Exercise goal —
Scan the listing below for the string "removed" and copy each line where it turns up.

Record extracts —
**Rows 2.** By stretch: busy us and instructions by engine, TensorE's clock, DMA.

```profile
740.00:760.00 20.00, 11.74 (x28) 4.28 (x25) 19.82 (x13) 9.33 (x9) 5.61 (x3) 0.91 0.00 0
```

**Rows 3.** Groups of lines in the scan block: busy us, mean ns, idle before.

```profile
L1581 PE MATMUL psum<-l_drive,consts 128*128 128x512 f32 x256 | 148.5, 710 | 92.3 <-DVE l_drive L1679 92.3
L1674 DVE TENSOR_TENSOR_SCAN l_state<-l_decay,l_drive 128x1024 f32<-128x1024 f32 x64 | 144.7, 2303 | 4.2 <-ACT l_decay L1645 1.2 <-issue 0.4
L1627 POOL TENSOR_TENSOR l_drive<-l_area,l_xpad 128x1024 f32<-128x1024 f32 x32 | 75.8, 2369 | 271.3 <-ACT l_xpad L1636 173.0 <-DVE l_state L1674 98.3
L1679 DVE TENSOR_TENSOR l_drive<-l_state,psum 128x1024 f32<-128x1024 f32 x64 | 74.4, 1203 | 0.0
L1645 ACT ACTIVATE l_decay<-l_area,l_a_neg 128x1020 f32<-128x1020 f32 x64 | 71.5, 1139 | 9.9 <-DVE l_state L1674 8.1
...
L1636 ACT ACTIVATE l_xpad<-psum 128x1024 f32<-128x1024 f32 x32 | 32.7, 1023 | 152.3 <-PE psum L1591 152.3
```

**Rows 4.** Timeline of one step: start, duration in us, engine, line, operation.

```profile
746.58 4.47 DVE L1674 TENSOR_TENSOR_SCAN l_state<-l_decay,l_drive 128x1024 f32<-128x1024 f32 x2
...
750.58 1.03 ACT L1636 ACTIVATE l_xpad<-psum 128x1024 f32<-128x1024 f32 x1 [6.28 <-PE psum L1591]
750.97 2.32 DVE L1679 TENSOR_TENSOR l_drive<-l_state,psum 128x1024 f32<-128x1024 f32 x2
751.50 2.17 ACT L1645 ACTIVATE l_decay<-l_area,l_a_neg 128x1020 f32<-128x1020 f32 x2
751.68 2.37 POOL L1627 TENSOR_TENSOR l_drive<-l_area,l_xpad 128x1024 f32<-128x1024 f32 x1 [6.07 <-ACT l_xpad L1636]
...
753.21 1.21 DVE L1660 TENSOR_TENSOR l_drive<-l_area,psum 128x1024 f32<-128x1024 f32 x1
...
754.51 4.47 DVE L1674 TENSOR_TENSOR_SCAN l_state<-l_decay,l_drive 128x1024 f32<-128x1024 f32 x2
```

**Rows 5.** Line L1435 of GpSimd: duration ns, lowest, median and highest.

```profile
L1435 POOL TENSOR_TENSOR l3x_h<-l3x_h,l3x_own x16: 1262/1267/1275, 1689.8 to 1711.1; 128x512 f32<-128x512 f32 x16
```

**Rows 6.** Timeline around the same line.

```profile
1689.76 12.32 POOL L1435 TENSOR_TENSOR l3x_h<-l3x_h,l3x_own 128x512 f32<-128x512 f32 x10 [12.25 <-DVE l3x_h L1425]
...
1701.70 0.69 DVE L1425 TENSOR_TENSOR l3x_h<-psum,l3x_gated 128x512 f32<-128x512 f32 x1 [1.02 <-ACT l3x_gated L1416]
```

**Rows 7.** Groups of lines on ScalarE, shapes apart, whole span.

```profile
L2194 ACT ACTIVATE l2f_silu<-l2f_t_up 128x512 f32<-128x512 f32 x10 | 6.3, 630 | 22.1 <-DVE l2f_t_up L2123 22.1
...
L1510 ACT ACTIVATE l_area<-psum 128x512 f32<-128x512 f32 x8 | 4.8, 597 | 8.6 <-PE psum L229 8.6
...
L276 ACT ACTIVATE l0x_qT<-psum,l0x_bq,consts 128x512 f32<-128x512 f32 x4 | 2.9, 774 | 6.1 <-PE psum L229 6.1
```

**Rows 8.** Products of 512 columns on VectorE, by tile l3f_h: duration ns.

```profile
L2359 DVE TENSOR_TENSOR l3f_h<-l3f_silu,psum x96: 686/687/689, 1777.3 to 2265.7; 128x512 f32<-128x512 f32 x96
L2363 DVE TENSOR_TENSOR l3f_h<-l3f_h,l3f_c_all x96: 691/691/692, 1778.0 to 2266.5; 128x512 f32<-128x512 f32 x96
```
==
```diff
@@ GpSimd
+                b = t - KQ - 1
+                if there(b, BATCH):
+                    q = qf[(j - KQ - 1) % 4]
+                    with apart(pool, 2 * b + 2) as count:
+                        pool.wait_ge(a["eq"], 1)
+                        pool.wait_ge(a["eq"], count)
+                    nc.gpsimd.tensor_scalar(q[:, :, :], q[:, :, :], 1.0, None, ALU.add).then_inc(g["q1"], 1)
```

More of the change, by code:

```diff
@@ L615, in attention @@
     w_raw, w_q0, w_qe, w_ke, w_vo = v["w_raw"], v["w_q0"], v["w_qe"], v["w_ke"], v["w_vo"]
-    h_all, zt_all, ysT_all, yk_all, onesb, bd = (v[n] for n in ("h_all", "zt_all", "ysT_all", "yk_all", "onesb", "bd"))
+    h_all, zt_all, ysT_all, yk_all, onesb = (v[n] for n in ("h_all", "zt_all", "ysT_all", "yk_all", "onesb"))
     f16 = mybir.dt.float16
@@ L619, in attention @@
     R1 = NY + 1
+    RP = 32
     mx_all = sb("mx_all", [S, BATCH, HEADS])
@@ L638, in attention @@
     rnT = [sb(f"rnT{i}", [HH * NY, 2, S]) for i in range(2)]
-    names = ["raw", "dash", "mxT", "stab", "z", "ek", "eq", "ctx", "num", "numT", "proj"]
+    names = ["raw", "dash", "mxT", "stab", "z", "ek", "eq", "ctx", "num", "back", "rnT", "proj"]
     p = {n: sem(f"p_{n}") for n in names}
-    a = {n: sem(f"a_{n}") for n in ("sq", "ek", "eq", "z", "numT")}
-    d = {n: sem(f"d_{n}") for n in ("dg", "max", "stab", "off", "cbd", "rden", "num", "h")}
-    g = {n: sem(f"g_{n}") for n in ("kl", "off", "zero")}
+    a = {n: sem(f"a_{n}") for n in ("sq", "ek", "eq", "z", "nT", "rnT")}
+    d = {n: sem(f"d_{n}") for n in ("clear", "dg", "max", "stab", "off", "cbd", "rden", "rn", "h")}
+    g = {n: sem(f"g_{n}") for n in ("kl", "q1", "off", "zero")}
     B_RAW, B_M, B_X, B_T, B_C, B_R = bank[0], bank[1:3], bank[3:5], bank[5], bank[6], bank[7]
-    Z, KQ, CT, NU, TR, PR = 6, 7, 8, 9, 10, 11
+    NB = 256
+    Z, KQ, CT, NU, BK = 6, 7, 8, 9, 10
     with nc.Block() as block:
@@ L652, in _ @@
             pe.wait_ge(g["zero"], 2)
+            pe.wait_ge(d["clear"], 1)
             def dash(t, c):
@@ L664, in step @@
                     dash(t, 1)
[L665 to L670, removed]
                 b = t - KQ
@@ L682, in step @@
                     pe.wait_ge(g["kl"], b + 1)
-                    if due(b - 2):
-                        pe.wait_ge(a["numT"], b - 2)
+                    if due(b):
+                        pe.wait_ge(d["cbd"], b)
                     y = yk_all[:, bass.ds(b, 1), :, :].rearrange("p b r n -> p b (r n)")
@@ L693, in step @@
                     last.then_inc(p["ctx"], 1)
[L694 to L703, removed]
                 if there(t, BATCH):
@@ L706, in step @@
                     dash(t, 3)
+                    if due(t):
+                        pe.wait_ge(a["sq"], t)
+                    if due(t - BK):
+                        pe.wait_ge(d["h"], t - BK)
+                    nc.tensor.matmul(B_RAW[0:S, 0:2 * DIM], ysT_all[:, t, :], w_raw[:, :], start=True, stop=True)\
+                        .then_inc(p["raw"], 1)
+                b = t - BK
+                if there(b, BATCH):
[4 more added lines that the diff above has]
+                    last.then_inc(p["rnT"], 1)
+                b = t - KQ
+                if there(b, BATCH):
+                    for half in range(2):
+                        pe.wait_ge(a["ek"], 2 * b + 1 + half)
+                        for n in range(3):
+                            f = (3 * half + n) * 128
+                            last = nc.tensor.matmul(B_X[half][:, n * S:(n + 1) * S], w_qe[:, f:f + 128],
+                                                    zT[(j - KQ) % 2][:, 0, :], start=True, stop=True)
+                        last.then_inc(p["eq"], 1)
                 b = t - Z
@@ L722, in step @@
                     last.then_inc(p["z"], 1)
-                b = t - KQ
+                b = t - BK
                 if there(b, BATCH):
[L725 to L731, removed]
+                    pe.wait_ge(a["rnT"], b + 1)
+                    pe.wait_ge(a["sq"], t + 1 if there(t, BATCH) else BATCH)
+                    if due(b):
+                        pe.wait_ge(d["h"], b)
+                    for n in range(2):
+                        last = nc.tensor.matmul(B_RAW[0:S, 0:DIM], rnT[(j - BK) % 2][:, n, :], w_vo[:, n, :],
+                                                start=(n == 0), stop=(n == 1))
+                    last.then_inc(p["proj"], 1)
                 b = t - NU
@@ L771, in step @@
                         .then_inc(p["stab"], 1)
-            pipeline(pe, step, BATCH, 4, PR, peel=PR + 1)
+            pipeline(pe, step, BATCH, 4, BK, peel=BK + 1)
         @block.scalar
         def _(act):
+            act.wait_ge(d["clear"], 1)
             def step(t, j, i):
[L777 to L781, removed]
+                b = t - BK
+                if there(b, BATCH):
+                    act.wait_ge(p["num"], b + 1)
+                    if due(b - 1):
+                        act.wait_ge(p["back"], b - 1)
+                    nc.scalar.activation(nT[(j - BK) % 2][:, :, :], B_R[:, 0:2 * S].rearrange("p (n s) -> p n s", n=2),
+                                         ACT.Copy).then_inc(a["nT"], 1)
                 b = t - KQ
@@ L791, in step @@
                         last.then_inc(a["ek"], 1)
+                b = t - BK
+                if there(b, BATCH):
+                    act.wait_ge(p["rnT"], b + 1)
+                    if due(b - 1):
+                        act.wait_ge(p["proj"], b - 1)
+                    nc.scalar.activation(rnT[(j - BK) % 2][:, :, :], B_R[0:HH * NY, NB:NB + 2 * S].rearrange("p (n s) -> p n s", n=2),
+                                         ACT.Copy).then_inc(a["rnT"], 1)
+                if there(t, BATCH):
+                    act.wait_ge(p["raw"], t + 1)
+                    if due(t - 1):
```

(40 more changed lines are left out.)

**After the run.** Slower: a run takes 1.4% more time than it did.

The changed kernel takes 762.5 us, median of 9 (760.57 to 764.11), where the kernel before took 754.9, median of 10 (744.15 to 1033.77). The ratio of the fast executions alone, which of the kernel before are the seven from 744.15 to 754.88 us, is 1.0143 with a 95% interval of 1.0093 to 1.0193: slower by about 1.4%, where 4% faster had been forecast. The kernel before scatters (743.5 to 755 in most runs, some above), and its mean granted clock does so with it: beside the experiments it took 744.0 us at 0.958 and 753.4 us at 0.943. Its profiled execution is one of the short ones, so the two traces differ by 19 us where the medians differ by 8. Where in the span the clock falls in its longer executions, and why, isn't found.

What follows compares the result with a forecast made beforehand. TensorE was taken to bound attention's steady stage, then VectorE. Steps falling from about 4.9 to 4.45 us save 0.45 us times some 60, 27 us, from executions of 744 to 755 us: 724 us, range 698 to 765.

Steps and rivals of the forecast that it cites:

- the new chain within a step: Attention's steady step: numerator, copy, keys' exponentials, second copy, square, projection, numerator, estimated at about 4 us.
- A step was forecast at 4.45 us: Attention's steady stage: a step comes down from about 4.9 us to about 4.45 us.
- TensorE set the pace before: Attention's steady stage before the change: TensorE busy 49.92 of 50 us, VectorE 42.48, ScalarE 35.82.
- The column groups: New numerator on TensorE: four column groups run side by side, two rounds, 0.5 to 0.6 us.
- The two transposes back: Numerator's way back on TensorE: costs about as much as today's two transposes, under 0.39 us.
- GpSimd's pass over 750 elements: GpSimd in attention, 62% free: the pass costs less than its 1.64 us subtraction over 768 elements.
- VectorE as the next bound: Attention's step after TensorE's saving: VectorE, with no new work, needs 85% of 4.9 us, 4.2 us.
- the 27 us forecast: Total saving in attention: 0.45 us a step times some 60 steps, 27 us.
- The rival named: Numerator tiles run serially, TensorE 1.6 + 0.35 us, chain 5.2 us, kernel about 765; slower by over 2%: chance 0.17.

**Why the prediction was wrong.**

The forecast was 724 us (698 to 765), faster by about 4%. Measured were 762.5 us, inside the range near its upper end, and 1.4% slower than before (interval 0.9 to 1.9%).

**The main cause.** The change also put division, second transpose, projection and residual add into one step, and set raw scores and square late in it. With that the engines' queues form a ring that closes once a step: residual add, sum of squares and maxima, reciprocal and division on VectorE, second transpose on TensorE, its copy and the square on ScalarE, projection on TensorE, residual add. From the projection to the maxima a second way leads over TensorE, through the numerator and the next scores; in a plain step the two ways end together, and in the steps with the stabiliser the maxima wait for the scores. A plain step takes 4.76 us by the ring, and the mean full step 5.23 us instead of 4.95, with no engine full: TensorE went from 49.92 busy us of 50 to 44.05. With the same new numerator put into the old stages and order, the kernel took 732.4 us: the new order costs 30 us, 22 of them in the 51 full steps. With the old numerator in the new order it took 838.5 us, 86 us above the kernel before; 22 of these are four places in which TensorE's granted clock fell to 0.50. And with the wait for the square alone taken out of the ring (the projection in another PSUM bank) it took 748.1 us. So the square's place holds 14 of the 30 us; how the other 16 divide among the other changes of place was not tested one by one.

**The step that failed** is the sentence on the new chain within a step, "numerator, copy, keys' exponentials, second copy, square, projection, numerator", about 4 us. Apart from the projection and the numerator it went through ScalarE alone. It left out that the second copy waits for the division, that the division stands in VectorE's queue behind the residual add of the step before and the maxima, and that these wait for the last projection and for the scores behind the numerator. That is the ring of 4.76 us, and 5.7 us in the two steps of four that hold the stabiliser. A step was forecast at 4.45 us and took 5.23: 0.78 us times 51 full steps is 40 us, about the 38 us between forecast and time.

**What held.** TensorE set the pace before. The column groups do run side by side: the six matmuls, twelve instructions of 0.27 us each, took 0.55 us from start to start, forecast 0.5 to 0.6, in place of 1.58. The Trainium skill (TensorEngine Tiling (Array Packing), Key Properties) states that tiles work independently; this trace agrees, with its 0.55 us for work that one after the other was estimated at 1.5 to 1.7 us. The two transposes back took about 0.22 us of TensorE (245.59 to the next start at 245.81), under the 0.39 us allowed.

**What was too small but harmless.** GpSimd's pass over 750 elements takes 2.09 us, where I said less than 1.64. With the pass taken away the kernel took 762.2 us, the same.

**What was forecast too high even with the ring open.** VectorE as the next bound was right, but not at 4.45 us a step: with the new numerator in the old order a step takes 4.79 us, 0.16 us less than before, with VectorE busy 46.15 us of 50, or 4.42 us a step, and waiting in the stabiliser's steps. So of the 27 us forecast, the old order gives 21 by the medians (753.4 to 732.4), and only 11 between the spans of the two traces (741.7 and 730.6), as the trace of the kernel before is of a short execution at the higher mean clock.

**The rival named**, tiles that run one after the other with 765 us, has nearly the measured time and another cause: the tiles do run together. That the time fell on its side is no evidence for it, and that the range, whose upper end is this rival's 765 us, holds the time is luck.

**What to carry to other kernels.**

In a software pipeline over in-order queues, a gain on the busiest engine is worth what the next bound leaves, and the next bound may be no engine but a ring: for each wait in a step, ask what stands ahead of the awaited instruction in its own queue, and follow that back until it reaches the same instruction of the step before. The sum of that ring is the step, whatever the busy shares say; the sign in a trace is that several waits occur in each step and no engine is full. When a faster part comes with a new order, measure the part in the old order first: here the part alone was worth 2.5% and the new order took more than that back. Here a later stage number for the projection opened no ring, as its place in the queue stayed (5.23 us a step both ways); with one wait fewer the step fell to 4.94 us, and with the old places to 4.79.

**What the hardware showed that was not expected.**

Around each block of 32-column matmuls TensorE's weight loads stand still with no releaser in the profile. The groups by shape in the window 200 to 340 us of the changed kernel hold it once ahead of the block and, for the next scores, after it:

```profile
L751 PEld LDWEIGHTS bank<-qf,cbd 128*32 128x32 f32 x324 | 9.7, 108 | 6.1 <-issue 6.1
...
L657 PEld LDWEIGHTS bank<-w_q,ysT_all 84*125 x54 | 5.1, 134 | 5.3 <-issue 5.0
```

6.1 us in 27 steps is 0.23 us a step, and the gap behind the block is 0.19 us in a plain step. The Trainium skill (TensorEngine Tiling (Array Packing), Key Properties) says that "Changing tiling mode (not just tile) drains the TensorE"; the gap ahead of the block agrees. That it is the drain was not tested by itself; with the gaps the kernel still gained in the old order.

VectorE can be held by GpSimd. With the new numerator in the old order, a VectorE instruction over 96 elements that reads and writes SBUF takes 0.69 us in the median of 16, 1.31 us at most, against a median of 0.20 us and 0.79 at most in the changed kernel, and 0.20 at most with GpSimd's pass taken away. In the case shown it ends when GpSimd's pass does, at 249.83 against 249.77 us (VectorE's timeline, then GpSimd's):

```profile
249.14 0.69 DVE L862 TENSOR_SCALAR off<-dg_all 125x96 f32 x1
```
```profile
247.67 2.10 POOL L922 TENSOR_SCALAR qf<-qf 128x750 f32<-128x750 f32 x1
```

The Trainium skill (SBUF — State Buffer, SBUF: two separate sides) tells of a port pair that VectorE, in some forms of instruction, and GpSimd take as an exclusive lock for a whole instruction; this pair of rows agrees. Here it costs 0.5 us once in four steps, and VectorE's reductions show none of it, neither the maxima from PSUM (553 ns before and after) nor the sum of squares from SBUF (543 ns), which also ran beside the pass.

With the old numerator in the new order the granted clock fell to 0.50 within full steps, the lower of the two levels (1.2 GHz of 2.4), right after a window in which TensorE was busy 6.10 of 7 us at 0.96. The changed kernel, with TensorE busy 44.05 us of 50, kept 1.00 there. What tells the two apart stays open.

Written response —
[L665 to L670, removed]
[L694 to L703, removed]
[L725 to L731, removed]
[L777 to L781, removed]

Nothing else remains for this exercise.